Welche Fähigkeiten sind am wertvollsten?#
Am wertvollsten sind: KI/ML, Cybersicherheit, Cloud, KI-Integration, Prompt Engineering. ChatGPT und Copilot sind jetzt Grundwissen.
Wie kann man die Produktivität mit KI steigern?#
Das hängt von der Aufgabe und der Codebasis ab, von echter Beschleunigung bis zur Verlangsamung in Code, den das Modell nicht versteht. Die veröffentlichten Messungen ergeben keine einheitliche Zahl, deshalb nennen wir hier keine. Copilot für Code, ChatGPT für Dokumentation, und die Ersparnis messen Sie im eigenen Stack.
Welche IT-Bereiche sind am meisten gefährdet?#
Gefährdet: einfache Backend-Rollen, manuelle Tests, Support Level 1-2. Sicher: Security, DevOps, Architektur, KI/ML, Cloud.
Lohnt es sich, in KI-Kenntnisse zu investieren?#
Definitiv.

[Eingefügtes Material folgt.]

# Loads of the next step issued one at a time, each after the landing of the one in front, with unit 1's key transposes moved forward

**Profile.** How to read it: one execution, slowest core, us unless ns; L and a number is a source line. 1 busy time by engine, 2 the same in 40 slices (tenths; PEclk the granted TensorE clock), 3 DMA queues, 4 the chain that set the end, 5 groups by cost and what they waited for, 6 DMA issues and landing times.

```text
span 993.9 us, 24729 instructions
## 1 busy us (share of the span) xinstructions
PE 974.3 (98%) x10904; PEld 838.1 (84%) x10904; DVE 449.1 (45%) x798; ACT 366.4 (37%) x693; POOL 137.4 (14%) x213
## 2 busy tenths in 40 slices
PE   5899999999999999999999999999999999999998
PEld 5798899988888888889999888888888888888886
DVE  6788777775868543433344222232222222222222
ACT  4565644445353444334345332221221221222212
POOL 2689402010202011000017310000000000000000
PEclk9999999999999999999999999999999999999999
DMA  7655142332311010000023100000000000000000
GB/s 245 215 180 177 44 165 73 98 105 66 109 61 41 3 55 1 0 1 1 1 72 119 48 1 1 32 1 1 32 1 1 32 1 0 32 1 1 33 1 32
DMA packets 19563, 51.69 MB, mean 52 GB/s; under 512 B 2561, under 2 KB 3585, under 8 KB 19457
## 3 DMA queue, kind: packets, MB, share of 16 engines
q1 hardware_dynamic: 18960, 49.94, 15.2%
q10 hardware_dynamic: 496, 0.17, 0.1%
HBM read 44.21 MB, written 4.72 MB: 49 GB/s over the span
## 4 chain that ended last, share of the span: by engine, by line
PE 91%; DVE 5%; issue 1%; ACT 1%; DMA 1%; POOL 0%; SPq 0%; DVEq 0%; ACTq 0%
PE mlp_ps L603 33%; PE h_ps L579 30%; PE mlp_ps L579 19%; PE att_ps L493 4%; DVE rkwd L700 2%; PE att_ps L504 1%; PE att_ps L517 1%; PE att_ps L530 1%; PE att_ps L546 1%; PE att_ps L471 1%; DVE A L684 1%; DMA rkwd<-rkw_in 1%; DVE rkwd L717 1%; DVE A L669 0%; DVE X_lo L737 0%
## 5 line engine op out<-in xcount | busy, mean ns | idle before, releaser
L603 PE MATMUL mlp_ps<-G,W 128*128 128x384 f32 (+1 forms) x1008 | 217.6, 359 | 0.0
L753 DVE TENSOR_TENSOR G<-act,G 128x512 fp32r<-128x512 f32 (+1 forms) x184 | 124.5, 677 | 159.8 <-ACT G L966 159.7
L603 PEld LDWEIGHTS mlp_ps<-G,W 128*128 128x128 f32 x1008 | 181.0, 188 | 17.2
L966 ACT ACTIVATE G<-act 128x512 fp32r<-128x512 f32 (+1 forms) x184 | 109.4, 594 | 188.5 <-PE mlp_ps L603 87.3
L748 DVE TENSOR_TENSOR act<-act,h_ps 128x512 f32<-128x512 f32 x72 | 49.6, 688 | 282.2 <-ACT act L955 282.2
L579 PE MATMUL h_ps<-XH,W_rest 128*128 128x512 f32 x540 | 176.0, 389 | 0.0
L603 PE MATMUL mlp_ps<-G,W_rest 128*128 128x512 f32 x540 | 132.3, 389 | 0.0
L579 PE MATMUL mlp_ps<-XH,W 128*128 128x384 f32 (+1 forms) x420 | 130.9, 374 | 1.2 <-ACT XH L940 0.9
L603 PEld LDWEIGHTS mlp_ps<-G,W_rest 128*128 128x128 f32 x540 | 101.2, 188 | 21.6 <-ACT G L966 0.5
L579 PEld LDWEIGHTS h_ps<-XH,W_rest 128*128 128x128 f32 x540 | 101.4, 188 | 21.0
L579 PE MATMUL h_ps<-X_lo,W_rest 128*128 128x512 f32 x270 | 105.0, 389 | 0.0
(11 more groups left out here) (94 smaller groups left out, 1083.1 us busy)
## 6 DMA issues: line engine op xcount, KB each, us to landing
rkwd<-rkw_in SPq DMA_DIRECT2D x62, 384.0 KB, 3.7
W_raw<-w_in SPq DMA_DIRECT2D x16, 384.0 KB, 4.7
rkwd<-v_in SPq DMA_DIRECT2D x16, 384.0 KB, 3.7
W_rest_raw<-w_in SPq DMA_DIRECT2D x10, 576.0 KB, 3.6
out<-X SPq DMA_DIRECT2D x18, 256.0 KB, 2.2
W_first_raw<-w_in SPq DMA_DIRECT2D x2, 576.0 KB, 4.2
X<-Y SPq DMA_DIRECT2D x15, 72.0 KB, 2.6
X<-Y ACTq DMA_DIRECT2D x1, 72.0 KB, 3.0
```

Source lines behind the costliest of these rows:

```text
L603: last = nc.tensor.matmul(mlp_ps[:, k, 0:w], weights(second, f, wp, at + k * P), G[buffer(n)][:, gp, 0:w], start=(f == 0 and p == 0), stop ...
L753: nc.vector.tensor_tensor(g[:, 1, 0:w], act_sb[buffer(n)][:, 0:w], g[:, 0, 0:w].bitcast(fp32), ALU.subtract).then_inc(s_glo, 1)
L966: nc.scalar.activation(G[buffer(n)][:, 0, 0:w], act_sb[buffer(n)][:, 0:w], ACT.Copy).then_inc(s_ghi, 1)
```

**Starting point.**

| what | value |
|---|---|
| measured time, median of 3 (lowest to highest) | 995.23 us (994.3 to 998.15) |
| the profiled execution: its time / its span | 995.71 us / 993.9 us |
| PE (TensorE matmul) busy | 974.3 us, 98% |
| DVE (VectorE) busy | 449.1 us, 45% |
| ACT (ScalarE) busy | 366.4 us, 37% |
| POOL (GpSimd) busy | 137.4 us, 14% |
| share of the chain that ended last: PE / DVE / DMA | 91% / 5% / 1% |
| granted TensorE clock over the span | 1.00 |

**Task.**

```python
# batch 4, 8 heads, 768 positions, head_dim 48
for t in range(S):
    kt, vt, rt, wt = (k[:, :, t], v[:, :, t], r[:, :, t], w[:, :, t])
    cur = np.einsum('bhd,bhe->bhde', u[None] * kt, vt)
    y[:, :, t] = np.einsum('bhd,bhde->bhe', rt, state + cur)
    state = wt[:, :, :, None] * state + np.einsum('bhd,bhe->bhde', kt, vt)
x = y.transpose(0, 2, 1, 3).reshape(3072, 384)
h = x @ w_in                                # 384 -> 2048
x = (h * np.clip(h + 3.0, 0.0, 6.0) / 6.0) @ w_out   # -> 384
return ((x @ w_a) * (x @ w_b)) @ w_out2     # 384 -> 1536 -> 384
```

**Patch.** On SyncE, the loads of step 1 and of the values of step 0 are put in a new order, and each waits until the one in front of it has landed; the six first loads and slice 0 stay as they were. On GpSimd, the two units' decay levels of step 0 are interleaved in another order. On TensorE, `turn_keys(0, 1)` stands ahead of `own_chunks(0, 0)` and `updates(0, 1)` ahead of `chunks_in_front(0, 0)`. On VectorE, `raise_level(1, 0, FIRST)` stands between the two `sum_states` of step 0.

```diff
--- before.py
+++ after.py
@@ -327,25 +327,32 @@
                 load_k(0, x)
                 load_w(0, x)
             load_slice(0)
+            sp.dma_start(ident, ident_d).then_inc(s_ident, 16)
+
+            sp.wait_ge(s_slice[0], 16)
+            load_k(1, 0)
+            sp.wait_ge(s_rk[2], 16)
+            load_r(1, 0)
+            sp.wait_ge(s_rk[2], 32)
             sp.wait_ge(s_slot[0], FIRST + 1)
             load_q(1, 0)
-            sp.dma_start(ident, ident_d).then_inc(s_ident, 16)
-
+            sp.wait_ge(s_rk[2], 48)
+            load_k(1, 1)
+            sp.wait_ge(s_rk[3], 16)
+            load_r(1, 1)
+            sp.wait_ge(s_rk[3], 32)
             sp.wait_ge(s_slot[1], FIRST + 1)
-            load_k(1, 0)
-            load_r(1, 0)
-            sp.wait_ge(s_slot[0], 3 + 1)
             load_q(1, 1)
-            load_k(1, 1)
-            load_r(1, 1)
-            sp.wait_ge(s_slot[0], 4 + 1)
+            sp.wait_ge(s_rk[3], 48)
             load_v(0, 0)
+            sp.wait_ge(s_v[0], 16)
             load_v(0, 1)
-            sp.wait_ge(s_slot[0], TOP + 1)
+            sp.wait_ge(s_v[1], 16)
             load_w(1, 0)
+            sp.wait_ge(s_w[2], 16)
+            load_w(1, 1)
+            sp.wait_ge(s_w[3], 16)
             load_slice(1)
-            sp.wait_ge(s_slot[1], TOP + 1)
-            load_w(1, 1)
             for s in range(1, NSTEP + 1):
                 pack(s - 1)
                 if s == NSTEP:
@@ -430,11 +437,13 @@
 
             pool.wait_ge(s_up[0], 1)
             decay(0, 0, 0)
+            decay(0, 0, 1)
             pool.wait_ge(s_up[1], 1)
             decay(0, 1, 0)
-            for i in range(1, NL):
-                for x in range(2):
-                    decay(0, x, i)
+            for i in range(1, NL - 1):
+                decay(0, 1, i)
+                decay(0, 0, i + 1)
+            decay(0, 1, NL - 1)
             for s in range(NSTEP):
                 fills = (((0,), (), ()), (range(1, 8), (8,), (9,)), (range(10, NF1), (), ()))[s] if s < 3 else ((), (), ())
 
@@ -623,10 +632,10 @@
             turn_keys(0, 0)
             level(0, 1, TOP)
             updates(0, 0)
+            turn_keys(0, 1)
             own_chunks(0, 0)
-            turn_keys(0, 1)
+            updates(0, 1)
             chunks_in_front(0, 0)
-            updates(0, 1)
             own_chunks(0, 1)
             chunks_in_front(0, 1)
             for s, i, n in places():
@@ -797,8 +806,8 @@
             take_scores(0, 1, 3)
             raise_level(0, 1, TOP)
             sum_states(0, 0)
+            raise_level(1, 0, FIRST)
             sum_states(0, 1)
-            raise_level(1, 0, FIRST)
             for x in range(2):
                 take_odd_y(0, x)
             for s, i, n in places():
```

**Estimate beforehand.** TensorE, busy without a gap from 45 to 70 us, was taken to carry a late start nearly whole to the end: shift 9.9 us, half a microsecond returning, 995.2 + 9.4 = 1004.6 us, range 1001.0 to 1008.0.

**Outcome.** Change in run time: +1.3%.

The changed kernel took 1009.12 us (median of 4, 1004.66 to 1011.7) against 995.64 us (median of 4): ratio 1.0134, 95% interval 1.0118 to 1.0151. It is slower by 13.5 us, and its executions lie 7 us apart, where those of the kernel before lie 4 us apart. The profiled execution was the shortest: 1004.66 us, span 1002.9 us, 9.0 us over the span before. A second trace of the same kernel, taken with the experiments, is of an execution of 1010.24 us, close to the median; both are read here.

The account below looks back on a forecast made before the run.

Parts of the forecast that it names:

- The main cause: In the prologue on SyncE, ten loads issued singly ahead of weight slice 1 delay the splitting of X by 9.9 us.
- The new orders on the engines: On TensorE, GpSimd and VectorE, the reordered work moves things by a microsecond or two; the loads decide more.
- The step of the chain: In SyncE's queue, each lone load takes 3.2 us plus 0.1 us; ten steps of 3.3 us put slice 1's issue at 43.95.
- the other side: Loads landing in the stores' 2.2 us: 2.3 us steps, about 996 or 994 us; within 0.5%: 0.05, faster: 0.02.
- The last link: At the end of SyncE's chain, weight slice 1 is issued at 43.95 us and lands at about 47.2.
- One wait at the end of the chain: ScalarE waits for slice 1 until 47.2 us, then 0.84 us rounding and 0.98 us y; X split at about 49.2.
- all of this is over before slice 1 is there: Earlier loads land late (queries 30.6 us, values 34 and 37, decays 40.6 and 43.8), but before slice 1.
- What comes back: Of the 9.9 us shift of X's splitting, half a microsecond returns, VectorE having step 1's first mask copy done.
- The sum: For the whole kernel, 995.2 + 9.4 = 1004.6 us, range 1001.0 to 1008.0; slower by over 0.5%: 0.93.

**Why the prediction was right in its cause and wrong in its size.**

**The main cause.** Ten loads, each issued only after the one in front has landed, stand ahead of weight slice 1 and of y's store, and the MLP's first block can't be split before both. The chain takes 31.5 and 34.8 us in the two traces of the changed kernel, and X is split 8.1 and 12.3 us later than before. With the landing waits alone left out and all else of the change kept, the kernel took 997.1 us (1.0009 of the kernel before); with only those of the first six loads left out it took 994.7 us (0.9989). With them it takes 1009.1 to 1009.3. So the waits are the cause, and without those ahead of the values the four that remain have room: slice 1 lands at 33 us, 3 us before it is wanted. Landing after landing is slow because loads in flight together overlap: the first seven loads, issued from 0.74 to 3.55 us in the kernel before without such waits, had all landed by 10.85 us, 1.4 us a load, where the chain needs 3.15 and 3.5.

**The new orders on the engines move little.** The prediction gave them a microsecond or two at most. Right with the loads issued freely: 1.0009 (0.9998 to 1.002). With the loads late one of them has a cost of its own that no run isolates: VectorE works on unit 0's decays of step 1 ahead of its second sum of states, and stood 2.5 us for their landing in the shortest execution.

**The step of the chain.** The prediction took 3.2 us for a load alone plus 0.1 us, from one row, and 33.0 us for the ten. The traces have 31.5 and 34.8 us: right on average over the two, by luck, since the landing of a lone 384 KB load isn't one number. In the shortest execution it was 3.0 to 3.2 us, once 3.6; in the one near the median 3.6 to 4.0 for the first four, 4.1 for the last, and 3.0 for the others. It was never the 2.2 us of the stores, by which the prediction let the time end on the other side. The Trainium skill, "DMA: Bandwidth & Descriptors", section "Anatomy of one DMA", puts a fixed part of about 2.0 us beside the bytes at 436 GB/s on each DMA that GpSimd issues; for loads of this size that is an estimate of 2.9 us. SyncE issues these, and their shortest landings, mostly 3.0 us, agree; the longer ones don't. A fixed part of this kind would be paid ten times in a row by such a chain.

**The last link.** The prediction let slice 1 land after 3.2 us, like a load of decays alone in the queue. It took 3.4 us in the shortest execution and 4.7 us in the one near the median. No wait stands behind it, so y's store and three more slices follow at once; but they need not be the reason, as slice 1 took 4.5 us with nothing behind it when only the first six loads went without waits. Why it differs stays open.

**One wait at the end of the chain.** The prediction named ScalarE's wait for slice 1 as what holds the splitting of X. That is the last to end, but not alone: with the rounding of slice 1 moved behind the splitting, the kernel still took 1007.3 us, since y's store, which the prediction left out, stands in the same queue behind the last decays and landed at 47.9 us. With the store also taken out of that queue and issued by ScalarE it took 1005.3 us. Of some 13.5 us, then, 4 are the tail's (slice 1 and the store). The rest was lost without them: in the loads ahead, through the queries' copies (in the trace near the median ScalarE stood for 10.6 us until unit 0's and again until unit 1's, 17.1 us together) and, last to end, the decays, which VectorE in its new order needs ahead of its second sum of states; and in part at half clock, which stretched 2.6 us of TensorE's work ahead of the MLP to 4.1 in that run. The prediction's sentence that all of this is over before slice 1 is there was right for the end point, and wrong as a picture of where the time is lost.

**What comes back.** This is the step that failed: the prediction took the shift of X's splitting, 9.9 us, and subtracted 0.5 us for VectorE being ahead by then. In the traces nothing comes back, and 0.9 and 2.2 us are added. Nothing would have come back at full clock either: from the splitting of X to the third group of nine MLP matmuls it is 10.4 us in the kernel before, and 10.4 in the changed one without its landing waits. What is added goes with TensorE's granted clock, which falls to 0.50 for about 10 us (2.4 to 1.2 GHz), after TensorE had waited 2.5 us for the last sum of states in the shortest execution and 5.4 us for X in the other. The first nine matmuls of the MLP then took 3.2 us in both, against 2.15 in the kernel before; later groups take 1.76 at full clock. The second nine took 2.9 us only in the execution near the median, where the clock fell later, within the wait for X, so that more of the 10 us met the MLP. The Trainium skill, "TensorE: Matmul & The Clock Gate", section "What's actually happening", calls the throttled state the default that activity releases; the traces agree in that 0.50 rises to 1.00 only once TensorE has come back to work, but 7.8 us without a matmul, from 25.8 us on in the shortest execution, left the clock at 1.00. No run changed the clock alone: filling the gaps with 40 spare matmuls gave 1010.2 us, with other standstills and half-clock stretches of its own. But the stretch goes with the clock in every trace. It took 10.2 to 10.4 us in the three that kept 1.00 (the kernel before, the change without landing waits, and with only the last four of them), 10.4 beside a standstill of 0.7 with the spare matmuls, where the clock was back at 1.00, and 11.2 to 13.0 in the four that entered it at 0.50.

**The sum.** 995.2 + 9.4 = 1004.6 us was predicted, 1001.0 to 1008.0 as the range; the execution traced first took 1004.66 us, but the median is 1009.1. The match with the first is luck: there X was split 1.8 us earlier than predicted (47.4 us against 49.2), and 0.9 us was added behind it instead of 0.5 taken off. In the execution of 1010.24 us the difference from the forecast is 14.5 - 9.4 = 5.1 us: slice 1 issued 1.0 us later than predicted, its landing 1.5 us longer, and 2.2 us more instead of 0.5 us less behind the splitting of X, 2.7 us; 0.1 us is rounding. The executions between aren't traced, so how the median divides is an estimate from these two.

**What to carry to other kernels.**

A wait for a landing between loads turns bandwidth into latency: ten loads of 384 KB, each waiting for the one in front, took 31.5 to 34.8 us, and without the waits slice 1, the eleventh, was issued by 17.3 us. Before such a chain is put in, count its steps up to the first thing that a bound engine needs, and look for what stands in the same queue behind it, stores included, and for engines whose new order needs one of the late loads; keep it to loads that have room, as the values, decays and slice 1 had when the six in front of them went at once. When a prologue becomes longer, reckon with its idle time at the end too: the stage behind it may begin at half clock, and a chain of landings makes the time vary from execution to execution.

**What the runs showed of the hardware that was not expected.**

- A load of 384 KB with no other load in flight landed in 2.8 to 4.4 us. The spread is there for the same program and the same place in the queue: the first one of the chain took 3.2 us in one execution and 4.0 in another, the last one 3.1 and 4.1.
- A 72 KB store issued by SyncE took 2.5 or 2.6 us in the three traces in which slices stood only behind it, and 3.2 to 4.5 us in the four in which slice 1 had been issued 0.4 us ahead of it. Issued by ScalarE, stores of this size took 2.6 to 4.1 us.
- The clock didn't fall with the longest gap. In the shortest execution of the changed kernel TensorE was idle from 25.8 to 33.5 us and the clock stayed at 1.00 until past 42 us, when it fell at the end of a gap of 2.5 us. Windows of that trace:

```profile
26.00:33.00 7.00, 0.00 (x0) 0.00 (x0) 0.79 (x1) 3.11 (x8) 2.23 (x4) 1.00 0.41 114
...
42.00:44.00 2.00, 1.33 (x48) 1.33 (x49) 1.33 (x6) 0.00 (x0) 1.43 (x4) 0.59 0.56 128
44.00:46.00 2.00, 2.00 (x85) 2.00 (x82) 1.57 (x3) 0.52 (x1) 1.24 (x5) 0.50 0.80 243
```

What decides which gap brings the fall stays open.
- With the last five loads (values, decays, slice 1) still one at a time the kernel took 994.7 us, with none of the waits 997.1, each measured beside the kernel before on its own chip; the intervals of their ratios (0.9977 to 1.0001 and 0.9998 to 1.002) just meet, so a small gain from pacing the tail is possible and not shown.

Spezialisten, die KI mit traditionellen Fähigkeiten kombinieren, sind am meisten gefragt. Der Produktivitätsgewinn lässt sich allerdings nicht auf eine Zahl bringen, er hängt von der Aufgabe und der Qualität der Codebasis ab.
Wie viel verdient ein KI-Ingenieur in Polen?#
No Fluff Jobs nennt im Report „Rynek pracy IT w Polsce 2025/2026“ für Junior-KI-Rollen 12.200 bis 18.000 PLN netto auf B2B (10.200 bis 12.500 PLN brutto im Angestelltenverhältnis) und für die gesamte KI-Kategorie 20.000 bis 28.000 PLN netto auf B2B. Am besten bezahlt ist Architektur mit einer oberen Median-Spanne von 32.760 PLN. Die Steigerungen 2025 entfielen vor allem auf B2B-Verträge, angeführt von DevOps und Security.